Dr. Warren Hern is one of only four doctors in America who provides late abortions

The film also reveals that deciding to perform a late abortion is often an extremely difficult choice for the doctors as well as the patients and not something the providers do automatically when a woman comes to them. One of the most compelling scenes occurs when Drs. Sella and Robinson have a heart-wrenching disagreement over whether to proceed with a late abortion for a young woman, evaluating whether her reason is valid enough and lamenting that the ability of the woman to tell her story could affect the final decision. It’s a pivotal moment that also brings into focus the concerns of the American people; while less than one percent of the abortions performed in the country occur in the third trimester, the procedure is often the centerpiece of the antiabortion movement, but even pro-choice supporters will find themselves questioning the efficacy of all late abortions. The women come to the doctors for many reasons, ranging from the health of the child to economic situations to admitting that they either didn’t know or refused to accept that they were pregnant until it was too late. “It’s guilt no matter which way you go,” one desperate patient, whose child would be born with severe disabilities and would likely die within a year, tells Dr.
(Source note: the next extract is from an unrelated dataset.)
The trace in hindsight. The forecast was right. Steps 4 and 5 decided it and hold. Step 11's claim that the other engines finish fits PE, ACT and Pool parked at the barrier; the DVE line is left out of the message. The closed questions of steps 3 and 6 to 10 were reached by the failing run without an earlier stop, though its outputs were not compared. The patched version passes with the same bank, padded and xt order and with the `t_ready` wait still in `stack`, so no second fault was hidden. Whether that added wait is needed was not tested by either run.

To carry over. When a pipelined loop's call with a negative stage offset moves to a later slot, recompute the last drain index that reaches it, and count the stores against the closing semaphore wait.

Sella. “Guilt if you go ahead and do what we’re doing, or bring him into this world and then he doesn’t have any quality of life.” Although Shane and Wilson include footage of protestors, news reports, and congressional hearings, After Tiller is a powerful, deeply emotional documentary about the doctors and patients who must make impossible choices and live with their decisions for the rest of their lives. The film, which raises fascinating, difficult questions for which there are no easy answers, opens September 20 at Film Forum and the Film Society of Lincoln Center. Shane (Bi the Way) and Wilson will be at Film Forum on September 20-21 at the 8:10 screenings and September 22 at 4:30 to discuss the film; they will also participate in a series of Q&As at Lincoln Center, including September 20 at 7:00 with NARAL Pro-Choice New York, September 21 at 7:00 with the New York Abortion Access Fund, September 22 at 3:00 with Nancy Northup of the Center for Reproductive Rights, and September 26 at 7:00 with Dr. Sara Miller of the Reproductive Health Access Project, in addition to a panel discussion on September 23 at 7:00 with Kassi Underwood of Exhale.